Numerous Likud MKs attended the launch of a Knesset caucus that seeks to retain the entire West Bank, but Netanyahu prevented Likud ministers from attending. A senior Likud source told Haaretz that Netanyahu did not want any of his ministers caught making another embarrassing declaration like the one made last week by Deputy Defense Minister Danny Danon, who said the government doesn't support the two-state solution. So Likud ministers Gideon Sa'ar, Limor Livnat and Yisrael Katz only sent letters welcoming the establishment of the Knesset's 'Caucus for Eretz Israel (Land of Israel).' But other ministers did attend: Economy Minister Naftali Bennett and Housing Minister Uri Ariel, both of Habayit Hayehudi, and Tourism Minister Uzi Landau of Yisrael Beiteinu. Deputy ministers from Likud also attended, including Tzipi Hotovely and Ofir Akunis - though not Danon. Likud Knesset Speaker Yuli Edelstein also came. The caucus has already 40 MKs signed up to it, including many from Likud. Ministers and deputy ministers cannot be members of caucuses. Nevertheless, Housing Minister Uri Ariel said that he would help them with supportive activity. "My office is prepared to build thousands of apartments in Judea, Samaria and Jerusalem. We are ready like a spring for the moment when it will be possible," he said. Likud Deputy Minister Ofer Akunis said the caucus' establishment "Is not in defiance of anyone, but meant to strengthen the Land of Israel." (NRG Hebrew)
Maariv/NRG Hebrew reporter Arik Bender noted that there were two MKs who particularly stood out by their presence at the event: Yesh Atid MKs Dov Lipman and Pnina Tamnu-Shata. Bender noted that just recently Lipman attended a launch for the 'Caucus for Ending the Israeli-Arab Conflict,' which also supports the Arab Peace Initiative and is headed by Labor MK Hilik Bar. "It is important for those who support a two-state solution to say 'We love all of the Land of Israel,'" he said. However, unlike the other MKs, Lipman did not receive applause from the audience, which was made up mostly of heads of local authorities in the West Bank and of Yesha settler council leaders.
The caucus is co-headed by government coalition chairman, Likud MK Yariv Levin, and Habayit Hayehudi MK Orit Struck, who said the goals were "preventing any harm to settlement and security" in the W. Bank, "advancing legislation that will strengthen settlement," "directing state resources to strengthening settlement and security" in the W. Bank, "rectifying the grave mistake of the disengagement [from Gaza] and preventing its recurrence" and "bolstering the legal status of the Jewish people in the entire Land of Israel."
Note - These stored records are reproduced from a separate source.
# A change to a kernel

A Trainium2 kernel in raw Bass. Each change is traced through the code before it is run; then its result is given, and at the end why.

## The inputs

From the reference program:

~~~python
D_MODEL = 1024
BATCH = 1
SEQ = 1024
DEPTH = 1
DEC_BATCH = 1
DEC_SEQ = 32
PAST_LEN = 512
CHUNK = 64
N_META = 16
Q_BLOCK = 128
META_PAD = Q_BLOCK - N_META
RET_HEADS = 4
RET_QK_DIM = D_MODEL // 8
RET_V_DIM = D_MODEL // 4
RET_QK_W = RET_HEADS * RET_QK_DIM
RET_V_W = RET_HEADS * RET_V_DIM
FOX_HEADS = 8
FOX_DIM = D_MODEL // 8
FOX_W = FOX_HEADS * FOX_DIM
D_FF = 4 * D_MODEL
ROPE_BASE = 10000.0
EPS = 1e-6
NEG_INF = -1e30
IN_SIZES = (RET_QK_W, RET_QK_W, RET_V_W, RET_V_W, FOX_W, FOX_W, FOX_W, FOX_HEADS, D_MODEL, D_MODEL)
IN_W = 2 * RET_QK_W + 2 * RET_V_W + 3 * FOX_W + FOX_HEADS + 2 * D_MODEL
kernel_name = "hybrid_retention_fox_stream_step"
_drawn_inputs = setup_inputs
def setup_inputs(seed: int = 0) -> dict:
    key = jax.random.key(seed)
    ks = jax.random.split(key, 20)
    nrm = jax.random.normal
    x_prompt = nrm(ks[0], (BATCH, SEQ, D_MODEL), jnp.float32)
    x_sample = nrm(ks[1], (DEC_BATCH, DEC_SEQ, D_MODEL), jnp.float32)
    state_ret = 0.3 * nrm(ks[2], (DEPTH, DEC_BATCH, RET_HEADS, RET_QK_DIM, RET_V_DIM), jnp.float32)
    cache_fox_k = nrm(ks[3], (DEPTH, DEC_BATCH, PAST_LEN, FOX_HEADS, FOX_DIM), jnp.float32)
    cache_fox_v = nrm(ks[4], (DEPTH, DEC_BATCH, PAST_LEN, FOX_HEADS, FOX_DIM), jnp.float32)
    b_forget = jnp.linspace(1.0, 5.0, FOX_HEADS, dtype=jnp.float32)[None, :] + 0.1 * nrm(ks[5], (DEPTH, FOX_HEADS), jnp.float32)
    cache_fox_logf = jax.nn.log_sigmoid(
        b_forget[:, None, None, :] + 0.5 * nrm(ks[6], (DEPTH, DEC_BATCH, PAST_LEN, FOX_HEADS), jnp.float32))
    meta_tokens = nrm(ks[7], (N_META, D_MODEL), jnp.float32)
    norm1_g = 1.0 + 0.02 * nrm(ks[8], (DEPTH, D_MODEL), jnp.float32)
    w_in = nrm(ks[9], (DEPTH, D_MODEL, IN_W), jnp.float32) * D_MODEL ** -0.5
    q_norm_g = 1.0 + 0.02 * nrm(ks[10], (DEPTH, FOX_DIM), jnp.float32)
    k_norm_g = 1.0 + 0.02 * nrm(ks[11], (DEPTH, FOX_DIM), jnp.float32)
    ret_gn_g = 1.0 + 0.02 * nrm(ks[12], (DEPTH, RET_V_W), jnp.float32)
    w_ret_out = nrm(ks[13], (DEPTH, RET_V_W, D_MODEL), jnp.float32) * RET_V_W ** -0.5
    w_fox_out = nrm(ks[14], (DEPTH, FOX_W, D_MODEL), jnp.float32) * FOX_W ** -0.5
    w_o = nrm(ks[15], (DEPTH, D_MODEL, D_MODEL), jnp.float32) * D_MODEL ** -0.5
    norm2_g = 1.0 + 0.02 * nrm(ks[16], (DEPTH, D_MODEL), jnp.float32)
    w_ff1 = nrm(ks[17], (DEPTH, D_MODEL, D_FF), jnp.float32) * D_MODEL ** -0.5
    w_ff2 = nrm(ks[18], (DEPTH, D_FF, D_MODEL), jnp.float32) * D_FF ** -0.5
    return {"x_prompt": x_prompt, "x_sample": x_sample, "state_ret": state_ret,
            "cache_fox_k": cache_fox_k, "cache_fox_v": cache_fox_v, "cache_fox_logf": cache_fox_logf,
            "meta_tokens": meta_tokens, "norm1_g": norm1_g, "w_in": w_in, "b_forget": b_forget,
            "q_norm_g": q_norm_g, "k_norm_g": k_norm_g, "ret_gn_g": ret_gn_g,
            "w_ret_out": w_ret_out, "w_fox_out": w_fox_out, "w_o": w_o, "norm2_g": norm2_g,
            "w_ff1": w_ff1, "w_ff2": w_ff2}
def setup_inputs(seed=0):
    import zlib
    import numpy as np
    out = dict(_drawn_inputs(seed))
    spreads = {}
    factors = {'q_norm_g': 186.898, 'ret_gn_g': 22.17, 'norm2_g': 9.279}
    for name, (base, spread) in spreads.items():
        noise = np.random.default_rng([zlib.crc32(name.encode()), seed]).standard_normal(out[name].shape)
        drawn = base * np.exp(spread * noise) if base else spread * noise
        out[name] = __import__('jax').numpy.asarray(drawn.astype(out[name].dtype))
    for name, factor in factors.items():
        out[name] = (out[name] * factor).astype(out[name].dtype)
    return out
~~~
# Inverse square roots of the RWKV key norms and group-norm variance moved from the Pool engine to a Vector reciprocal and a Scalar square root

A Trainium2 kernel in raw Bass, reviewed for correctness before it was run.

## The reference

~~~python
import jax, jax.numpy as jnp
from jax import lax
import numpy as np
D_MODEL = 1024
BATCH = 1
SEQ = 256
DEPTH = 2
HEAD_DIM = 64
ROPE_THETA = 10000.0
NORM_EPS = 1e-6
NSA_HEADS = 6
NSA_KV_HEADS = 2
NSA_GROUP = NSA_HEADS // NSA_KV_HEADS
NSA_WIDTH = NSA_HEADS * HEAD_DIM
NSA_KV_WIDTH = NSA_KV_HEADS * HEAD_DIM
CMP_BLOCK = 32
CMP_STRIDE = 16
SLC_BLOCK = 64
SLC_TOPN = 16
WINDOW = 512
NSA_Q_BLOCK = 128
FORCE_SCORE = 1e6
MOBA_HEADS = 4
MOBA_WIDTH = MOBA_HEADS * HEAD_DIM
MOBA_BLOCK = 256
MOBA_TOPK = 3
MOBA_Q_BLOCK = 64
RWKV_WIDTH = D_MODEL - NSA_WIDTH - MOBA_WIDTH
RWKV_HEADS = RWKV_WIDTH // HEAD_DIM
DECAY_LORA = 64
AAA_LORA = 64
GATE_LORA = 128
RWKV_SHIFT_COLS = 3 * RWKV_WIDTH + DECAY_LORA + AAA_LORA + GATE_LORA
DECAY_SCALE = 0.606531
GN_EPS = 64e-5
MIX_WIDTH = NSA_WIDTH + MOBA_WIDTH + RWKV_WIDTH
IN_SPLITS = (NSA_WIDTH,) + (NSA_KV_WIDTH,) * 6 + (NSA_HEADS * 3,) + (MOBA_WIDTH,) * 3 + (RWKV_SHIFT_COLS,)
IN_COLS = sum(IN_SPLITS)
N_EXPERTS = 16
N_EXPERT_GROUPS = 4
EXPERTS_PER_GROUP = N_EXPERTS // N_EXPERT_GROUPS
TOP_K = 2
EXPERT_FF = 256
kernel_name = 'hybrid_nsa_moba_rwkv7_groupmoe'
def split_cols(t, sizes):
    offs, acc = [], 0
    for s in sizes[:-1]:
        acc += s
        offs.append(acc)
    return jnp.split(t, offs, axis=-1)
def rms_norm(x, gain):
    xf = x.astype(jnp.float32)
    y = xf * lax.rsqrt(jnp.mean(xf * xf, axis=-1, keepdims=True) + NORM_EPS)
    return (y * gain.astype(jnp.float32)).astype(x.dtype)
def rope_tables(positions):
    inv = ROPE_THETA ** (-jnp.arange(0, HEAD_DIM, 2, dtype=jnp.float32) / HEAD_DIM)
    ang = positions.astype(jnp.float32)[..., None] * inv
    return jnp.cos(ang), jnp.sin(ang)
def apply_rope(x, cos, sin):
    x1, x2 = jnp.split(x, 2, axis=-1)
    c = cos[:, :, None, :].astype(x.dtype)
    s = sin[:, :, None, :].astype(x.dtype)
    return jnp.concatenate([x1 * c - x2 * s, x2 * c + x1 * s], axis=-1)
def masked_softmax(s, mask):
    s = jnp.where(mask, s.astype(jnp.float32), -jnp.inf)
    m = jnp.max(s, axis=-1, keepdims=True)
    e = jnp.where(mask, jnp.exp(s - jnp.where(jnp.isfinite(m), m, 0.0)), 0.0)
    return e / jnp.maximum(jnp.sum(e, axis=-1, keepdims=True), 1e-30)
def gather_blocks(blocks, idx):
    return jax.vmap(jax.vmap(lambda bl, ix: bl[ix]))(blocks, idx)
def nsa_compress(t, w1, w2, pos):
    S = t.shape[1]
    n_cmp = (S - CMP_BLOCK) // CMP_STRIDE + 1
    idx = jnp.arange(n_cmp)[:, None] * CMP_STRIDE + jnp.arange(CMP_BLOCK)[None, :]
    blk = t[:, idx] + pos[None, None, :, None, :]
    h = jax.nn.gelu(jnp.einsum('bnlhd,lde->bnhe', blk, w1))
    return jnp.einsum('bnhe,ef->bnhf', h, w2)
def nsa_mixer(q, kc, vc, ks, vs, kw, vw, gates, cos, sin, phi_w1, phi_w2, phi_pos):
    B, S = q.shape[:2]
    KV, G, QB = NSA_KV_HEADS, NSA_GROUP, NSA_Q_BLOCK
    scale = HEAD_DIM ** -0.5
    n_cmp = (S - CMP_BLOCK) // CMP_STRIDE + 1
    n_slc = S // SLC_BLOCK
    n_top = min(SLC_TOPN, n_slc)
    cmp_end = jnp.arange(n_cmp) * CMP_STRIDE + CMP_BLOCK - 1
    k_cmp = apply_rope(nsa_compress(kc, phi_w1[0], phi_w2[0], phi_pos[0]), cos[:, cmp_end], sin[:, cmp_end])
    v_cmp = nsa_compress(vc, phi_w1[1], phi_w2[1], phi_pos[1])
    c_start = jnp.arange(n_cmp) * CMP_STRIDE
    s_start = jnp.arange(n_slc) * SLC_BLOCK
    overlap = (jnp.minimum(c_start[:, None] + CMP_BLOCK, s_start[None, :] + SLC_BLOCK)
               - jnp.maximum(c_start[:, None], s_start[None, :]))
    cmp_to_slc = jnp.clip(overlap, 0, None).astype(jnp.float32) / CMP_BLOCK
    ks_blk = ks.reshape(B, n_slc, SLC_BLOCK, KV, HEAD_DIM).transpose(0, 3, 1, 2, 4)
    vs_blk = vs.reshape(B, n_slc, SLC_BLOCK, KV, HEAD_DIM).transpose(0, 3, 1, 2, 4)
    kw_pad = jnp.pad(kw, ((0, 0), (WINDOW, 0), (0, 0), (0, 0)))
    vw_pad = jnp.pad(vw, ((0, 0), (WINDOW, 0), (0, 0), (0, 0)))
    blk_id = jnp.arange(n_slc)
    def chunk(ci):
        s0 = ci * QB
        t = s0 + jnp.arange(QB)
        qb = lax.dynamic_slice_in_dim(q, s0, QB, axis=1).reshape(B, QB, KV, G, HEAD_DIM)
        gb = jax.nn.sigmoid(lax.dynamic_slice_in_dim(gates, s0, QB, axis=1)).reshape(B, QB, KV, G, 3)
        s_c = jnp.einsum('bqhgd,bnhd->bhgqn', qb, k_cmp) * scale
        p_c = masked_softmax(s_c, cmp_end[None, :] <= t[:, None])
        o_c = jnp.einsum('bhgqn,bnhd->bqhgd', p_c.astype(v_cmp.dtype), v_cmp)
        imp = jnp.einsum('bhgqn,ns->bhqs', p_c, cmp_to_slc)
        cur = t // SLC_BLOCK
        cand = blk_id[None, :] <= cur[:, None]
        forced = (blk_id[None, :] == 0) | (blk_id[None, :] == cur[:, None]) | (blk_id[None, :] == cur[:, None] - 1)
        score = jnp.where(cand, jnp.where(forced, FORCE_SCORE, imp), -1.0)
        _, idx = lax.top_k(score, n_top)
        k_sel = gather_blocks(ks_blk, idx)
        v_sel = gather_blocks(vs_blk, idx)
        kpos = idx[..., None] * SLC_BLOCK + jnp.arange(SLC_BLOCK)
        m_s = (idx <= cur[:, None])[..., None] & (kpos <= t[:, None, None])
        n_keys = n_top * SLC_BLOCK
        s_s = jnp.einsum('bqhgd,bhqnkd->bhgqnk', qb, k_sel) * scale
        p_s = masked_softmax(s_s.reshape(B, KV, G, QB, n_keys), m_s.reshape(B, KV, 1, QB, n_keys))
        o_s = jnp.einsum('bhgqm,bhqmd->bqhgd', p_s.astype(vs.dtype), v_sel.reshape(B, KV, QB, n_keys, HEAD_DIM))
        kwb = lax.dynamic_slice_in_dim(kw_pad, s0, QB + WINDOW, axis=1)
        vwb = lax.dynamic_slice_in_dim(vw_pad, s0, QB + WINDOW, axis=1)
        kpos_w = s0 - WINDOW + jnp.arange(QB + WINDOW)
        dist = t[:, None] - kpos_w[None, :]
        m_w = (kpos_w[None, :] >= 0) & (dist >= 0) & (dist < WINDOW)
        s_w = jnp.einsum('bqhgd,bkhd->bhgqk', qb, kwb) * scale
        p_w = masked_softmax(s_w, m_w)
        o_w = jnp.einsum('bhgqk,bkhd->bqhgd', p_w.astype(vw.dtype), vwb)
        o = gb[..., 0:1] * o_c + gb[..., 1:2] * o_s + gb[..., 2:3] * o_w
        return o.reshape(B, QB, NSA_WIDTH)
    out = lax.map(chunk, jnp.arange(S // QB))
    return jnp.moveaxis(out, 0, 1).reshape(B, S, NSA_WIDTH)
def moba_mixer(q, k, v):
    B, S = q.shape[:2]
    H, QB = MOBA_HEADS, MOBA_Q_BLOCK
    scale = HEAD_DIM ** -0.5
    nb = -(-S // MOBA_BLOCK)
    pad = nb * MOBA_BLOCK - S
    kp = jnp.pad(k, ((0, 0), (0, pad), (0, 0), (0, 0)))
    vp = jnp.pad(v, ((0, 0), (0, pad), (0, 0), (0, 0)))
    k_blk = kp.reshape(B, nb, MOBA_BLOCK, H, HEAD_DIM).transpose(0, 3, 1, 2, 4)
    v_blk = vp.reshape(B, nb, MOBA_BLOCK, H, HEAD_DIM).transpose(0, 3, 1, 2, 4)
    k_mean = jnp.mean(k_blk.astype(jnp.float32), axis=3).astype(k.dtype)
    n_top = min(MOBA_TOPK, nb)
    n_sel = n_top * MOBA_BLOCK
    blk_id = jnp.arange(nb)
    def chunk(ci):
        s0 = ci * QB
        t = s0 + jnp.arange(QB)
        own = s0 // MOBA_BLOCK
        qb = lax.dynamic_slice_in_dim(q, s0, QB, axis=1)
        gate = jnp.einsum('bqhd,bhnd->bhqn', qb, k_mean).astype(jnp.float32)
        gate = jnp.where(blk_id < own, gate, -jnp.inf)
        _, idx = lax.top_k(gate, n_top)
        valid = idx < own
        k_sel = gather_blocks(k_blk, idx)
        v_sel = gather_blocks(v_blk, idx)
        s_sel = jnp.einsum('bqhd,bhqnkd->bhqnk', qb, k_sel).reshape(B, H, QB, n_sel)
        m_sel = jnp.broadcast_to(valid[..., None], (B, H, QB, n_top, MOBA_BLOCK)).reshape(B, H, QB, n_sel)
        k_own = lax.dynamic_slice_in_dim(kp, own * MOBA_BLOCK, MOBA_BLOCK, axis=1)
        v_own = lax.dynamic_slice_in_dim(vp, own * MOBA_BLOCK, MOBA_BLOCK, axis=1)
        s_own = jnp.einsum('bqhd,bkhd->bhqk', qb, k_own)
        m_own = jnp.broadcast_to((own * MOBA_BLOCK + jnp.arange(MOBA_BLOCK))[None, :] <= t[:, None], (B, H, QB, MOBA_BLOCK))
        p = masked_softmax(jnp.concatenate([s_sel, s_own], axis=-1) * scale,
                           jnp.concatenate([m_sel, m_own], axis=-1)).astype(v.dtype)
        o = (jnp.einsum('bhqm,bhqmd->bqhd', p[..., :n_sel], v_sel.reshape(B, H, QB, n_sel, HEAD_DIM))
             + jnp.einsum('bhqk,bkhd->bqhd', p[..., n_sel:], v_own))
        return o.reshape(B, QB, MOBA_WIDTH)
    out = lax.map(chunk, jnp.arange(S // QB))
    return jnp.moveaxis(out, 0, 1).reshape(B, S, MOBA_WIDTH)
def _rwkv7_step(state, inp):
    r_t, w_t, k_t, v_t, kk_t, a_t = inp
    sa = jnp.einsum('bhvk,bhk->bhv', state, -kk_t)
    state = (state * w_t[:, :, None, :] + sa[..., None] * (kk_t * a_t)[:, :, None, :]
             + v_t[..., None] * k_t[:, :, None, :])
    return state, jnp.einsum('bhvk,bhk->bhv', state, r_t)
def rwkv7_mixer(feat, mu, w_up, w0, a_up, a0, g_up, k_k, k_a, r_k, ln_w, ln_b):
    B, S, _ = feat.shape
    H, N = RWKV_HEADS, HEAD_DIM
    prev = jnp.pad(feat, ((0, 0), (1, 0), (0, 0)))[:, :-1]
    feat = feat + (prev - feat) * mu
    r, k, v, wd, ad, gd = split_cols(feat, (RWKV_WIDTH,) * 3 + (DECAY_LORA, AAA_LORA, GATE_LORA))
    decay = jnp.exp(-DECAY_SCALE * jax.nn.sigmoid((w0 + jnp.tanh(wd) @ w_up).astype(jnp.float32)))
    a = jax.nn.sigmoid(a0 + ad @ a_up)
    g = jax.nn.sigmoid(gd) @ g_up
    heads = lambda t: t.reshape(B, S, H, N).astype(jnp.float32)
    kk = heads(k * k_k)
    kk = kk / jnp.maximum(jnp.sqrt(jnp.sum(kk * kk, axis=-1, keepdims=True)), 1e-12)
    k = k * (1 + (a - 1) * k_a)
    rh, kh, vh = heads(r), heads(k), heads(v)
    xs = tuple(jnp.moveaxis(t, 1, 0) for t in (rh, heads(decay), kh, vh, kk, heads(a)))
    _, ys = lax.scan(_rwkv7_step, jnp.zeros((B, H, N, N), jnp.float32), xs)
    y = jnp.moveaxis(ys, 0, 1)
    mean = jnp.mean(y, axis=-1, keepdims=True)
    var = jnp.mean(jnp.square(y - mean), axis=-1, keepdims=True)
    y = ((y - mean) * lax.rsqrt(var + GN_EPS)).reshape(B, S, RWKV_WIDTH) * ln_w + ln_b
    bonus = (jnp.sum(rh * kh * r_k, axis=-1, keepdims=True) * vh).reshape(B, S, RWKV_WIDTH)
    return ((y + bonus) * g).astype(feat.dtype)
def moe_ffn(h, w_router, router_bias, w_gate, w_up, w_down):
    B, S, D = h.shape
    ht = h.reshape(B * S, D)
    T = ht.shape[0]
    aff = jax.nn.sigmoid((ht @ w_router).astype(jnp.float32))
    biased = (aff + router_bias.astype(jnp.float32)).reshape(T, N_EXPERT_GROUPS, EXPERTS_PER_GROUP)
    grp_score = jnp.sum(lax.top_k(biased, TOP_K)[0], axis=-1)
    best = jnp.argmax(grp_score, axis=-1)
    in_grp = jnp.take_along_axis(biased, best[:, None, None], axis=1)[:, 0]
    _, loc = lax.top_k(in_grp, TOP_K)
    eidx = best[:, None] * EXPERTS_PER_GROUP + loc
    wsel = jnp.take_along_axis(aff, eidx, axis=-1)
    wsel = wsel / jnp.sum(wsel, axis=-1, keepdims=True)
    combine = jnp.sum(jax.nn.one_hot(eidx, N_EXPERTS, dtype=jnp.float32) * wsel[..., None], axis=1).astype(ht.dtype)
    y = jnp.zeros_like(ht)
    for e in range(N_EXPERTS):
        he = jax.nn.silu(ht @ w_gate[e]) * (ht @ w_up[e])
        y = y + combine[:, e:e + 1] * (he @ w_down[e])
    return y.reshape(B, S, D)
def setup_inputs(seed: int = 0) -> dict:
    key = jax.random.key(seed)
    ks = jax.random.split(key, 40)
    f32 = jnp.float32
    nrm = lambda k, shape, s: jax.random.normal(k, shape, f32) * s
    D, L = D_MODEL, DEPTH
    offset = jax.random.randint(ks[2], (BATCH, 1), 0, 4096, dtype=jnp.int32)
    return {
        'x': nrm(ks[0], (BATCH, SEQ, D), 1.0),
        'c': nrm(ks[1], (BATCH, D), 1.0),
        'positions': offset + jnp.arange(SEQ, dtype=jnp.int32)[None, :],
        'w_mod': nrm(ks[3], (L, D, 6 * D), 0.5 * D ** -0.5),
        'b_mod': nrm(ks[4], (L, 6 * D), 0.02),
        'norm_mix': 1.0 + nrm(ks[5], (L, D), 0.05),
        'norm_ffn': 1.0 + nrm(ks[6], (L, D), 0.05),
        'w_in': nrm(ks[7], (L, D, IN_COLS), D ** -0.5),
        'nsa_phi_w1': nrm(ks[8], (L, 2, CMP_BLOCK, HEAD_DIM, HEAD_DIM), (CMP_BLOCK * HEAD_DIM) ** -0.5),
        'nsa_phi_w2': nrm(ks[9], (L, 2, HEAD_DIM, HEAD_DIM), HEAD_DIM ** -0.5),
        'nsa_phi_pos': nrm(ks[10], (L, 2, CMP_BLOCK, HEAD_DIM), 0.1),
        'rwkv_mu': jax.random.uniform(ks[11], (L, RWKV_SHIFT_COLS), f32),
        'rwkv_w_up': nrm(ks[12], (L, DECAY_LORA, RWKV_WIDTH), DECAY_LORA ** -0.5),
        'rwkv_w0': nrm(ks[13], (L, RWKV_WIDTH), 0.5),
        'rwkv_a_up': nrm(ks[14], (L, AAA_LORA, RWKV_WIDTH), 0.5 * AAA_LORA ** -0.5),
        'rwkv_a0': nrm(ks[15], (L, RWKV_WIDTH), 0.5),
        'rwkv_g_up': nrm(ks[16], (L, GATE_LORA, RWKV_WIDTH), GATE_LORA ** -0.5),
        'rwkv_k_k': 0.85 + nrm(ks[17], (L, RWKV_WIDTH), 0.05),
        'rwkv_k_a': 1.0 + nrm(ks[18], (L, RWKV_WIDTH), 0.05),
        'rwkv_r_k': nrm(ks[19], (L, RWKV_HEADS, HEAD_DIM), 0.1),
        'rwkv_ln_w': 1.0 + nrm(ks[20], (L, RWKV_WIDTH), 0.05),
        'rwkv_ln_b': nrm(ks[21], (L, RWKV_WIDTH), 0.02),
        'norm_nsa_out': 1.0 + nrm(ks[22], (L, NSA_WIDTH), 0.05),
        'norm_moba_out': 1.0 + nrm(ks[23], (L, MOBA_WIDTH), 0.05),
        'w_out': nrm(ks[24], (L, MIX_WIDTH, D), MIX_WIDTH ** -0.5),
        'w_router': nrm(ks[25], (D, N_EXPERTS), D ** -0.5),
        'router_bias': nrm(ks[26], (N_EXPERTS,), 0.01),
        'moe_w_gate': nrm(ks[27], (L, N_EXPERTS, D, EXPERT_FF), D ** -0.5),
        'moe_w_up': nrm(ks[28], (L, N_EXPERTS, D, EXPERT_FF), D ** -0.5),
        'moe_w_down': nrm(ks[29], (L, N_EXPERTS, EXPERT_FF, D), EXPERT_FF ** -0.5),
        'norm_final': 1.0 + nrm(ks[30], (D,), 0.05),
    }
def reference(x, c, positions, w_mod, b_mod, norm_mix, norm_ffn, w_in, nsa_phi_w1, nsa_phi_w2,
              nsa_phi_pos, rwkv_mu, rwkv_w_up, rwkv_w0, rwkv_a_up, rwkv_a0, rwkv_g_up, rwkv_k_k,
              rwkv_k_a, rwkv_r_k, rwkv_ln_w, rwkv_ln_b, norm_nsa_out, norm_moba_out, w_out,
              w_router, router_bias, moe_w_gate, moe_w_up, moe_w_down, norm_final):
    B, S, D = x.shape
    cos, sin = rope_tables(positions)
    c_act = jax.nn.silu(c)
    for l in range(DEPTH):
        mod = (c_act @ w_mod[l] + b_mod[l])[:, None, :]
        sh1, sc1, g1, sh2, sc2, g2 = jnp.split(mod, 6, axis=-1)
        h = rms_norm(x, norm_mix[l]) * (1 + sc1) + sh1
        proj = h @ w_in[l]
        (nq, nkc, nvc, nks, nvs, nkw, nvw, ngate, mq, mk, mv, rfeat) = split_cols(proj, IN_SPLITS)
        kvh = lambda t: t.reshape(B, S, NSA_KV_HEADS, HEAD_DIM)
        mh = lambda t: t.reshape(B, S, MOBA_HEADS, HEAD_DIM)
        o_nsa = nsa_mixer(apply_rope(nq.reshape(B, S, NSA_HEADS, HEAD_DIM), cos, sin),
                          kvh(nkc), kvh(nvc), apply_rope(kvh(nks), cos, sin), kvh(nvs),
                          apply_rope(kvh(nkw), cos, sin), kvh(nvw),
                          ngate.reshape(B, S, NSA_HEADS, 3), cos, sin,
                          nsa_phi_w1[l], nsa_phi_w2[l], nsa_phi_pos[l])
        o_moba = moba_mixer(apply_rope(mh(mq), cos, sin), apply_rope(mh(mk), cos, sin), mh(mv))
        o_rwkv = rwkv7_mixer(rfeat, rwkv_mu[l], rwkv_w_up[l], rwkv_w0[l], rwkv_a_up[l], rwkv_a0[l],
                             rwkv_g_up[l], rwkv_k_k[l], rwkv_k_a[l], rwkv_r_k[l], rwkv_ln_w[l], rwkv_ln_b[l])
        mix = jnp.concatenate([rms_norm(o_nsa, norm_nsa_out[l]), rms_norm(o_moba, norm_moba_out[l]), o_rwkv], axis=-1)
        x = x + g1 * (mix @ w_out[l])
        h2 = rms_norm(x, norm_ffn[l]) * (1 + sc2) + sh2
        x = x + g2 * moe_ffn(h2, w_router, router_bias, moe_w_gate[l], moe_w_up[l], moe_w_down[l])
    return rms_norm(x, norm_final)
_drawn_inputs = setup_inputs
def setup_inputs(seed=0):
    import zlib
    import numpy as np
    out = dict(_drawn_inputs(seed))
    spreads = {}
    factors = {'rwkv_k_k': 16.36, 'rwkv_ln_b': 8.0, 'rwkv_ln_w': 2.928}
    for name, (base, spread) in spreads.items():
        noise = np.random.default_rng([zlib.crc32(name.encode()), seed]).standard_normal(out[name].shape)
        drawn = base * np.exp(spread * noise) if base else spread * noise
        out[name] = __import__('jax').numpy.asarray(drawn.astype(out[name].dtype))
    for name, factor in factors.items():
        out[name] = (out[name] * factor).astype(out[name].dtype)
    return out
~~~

In an interview with the symbol of far-right-wing views in the Knesset, MK Struck told Maariv that she consults with [extremist -OH] settler rabbi Dov Lior regarding every public step she takes. When the reporter asked her: So basically every (Knesset) vote you make is a decision by Rabbi Lior? Struck answered: "How did (Habayit Hayehudi MK) Ayelet Shaked say it to me? We consult with rabbis and Tzipi Livni consults with sex offenders." Struck hopes to expand the 'Dromi Law' to allow settlers to open fire on Palestinians. "I want to make Israeli citizens able to fulfill their lawful rights according to which if Arabs break into the house of a settler or intend to harm his property, he is permitted to stop them with any way open to him, including shooting." (NRG Hebrew)
The annual Ariel Poll - taken by what was Ariel College and is now Israel's first university in the West Bank - revealed interesting information about Israeli citizens' attitudes towards the West Bank and settlements. There is decreased support for settlements among Israelis living within the Green Line and fewer Israelis who characterize themselves as right wing: from 57% in 2012 to 48% in this year's poll. The public fears the settlement enterprise may damage U.S.-Israeli relations and a majority (53%) support a full or partial withdrawal from Judea and Samaria as part of an agreement with the Palestinian Authority. More here from Israel Hayom.
Senior diplomatic officials told Israel Hayom that US Secretary State John Kerry is set to unveil a gradual multi-step Israeli-Palestinian peace plan - and he has asked the European Union to halt its own peace-seeking efforts for the time being. According to the plan, the two sides will begin first with core issues, then move to gestures, and finally deal with Jerusalem. Unsurprisingly, Economy and Trade Minister Naftali Bennett said he does not see peace on the horizon.
- Britain refused Israel military equipment for fear it would add to 'internal repression' - From January 2008 to December 2012, Britain rejected 52 Israeli requests to buy military equipment, citing concerns it could contribute to Arab-Israeli conflict, damage regional stability. (Haaretz)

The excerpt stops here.